Continuing on from last week …..
Figure 1 from the book “Computer –Aided Fraud Prevention and Detection: A Step-by-Step Guide” describes two approaches used to identify fraud risks and control exposures. The first looks at control weaknesses and assesses how these exposures could be exploited. The second starts with the key information or data fields and examines who could modify or manipulate these critical pieces of information; and then assesses the controls that should be in place to prevent this from happening. The essential element of both approaches is examining the business process from the perspective of the fraudster – basically who can do what and why.
Figure 1 – Approaches to identifying fraud risks
The first approach encourages you to think about the risks and possible control weaknesses; and to answer three questions:
- Who could benefit from the control weaknesses?
- What can they influence, control or affect to permit the fraud to occur?
- What would it look like in the data?
By looking at the adequacy and effectiveness of critical controls you can identify the critical opportunities for fraud.
The second approach starts with the key fields and identifies the key controls that should be in place. You are encouraged to consider the key pieces of information required by the business process; and ask four questions:
- Who can create, modify or delete this information?
- Why might they do this?
- What are the key controls to prevent this from happening?
- What tests can be performed to see if someone is committing a fraud?
Once you have identified a control weakness or key fields that could be altered in order to commit a fraud, the next step is to examine the actual data.

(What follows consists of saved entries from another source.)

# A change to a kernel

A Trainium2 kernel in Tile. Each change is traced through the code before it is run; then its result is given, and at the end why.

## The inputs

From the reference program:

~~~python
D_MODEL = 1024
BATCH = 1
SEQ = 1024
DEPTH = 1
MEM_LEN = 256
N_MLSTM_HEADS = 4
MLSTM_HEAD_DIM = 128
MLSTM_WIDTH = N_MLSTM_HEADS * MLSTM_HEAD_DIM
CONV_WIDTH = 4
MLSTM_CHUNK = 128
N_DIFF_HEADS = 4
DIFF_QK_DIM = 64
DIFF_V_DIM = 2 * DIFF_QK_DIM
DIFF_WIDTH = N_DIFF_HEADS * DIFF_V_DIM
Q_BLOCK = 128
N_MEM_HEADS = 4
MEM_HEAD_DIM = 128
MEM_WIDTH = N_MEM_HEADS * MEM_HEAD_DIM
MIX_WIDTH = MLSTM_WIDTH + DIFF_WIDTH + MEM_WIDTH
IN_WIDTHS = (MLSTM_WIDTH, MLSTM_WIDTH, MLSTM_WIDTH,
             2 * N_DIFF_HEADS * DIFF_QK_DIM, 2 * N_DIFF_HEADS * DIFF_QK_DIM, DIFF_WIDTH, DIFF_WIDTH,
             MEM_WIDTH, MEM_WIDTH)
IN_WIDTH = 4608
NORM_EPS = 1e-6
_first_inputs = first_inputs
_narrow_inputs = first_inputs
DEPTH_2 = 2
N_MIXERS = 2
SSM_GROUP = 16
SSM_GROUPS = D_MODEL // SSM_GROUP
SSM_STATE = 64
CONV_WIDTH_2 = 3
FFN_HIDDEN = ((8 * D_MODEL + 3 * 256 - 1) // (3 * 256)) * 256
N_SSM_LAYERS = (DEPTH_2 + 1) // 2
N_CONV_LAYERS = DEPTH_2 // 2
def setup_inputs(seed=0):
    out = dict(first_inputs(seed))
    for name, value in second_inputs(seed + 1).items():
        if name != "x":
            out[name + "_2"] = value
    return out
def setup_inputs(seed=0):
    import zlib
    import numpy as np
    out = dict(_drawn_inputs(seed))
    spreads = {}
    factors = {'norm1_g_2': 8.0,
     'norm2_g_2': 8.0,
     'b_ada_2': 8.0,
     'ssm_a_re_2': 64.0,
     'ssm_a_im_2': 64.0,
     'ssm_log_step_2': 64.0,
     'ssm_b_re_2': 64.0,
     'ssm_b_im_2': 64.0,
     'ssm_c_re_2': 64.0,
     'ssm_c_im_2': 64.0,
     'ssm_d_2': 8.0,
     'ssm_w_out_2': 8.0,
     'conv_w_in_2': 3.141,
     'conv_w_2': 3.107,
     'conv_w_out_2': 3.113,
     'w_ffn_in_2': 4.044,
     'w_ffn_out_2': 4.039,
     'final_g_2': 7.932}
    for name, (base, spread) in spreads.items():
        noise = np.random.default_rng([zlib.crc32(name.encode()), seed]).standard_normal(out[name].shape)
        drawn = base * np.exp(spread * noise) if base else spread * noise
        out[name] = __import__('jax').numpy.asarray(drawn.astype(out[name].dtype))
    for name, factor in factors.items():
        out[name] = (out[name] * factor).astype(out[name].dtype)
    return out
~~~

There are two types of symptoms of fraud that may occur in the data – known and unknown. The ideal situation is one where the risks are measurable and the symptoms known. In these cases, it is possible to develop specific tests to look for symptoms. However, sometimes the symptoms are not well-known or understood. Another approach looks for anomalies or patterns in the data to detect symptoms of fraud – unknown symptoms. Fraud in particular, often looks different than a normal transaction – but is hidden by the volume of transactions. The fraudulent transactions often follow an unusual pattern or trend, such as an excessive use of management override to bypass key controls. By filtering, sorting, summing, and performing other manipulations on the data, the fraud transactions often stand out. A filter can easily identify instances where contracting authority was exceeded (e.g. contracts over the contracting limit for the individual) or avoided (e.g. split contracts). A simple sort on credit card number, insurance policy number, invoice number, vendor name, employee number, etc will quickly reveal transactions that are not within the normal pattern (e.g. insurance policies that start with ‘9’ where all others start with the year “2014”). Examining key dates can find fraud – for example reviewing the date the contract bid was submitted to find bids submitted after bid close date; or identifying patterns in the contracts such as the ‘last bid wins’. A review of the completeness and integrity of the data can highlight fraudulent transactions – for example, examining mandatory fields to identify instances where there is no employee number, or an invalid employee number, but the employee is still being paid; or negative receipt quantities where the receiving clerk is entering negative “receipts” to lower the inventory levels in the inventory system and then stealing the “excess” items. Comparisons of data in different systems can also identify frauds such as persons on the payroll who are not in the employee database or can highlight unusual rates of pay.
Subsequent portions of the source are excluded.